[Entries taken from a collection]
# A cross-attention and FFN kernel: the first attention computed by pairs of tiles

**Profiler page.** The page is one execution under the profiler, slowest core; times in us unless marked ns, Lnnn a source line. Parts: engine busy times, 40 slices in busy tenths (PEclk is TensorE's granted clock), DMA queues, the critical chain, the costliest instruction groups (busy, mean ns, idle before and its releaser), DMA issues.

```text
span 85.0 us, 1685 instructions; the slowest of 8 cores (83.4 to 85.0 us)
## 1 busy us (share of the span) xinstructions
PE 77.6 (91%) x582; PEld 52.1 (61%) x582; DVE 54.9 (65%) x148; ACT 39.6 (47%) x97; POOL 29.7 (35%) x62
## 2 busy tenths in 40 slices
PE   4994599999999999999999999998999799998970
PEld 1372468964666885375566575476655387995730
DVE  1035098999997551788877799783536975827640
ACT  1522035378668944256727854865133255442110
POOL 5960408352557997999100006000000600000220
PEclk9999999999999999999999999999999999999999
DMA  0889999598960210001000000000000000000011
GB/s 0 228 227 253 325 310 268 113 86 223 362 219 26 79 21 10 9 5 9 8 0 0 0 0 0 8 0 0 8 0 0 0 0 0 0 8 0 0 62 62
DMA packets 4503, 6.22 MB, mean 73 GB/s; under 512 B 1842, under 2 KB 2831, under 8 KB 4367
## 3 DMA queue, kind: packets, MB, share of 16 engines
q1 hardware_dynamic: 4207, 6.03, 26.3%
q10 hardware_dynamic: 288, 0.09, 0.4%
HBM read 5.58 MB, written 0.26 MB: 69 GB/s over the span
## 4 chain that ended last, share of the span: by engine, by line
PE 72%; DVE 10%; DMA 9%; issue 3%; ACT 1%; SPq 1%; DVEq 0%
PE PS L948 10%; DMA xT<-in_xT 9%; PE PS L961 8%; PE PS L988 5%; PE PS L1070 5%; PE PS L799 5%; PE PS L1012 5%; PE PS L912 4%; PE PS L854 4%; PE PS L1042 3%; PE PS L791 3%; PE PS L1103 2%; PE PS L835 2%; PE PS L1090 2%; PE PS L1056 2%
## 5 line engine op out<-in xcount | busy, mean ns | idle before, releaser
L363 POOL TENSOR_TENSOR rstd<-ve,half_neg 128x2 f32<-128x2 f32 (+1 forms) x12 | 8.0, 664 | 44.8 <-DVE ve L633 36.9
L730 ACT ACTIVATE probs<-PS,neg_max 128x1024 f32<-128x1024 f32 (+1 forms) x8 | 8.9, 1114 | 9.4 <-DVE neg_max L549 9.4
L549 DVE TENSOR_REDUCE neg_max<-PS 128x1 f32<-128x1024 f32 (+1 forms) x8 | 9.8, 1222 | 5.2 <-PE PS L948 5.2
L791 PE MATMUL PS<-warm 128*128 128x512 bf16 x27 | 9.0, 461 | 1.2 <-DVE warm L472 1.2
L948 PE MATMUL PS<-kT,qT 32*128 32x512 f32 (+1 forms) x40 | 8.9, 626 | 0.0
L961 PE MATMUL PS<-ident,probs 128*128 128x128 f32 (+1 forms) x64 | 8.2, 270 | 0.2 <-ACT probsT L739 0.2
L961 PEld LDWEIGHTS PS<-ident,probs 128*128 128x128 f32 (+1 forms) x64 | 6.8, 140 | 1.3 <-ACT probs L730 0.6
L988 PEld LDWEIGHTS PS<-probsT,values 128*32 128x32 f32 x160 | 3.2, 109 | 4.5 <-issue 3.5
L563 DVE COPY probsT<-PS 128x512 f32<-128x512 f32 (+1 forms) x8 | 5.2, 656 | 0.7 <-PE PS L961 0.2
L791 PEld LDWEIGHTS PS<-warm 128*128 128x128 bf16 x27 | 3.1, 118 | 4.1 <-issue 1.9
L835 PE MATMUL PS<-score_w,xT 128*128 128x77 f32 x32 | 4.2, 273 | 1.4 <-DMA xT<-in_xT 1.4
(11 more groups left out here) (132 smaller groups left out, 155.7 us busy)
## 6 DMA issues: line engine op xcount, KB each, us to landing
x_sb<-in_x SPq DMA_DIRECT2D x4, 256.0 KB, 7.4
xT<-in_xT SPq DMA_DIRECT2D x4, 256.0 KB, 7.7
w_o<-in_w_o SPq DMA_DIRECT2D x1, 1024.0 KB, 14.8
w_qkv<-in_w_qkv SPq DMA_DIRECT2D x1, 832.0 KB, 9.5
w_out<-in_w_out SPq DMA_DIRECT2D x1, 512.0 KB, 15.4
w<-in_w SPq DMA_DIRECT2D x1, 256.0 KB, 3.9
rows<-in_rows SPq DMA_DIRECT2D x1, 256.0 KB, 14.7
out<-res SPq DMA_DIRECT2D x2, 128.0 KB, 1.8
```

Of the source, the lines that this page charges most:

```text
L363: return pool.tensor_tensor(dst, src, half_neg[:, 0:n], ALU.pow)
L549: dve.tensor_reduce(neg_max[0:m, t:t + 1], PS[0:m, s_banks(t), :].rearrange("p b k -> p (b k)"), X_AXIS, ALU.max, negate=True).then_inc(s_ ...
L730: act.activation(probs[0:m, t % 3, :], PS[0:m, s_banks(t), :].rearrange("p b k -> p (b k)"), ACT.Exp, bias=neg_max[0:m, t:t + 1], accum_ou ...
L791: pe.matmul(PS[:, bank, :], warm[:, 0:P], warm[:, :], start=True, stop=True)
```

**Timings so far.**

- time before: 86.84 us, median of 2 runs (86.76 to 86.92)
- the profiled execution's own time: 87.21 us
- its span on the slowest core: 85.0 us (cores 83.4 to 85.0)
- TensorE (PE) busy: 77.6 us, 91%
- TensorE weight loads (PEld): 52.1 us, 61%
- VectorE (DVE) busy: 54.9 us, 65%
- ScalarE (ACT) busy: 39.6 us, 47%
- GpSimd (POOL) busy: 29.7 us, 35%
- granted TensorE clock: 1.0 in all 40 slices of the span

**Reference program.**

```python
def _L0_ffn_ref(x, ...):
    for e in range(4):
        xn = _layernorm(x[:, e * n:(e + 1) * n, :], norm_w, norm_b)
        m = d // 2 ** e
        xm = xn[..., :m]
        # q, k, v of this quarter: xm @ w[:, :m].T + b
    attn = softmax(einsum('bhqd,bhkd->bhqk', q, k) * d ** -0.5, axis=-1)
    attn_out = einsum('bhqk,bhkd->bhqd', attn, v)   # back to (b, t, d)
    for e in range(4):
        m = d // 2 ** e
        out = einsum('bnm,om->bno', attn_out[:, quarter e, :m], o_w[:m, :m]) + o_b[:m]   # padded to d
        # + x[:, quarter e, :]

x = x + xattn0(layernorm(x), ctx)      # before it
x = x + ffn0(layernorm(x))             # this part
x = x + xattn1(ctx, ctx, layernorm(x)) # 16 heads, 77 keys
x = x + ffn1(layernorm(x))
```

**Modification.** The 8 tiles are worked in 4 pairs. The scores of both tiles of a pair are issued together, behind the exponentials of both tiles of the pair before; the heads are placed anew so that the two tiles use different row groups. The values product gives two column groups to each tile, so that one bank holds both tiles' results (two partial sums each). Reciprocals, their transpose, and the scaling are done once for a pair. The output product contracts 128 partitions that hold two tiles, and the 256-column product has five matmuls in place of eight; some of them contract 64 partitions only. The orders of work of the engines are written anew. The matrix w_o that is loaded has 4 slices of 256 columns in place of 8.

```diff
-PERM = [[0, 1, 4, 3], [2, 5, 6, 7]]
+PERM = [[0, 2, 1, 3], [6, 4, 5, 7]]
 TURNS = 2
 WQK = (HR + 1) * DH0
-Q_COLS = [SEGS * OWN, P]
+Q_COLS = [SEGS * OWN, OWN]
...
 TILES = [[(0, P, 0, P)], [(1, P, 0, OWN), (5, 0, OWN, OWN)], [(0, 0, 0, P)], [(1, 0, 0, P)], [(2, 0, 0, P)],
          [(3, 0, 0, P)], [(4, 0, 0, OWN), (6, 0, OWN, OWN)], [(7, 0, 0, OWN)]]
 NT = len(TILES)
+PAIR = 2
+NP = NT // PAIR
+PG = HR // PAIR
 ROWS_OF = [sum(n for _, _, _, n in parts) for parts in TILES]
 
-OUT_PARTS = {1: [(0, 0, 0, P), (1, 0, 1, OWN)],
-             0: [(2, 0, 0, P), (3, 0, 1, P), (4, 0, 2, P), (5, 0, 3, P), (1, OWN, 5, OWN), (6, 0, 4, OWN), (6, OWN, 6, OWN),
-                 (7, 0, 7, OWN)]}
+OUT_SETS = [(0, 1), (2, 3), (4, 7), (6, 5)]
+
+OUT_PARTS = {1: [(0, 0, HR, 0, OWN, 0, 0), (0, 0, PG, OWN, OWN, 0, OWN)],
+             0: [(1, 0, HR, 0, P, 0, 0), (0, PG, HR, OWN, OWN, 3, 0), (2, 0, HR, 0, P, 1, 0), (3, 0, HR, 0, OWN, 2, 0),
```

» The task: For the word "einsum", count the lines in the records that contain it. Give the number and no other words.

» Task answer: 3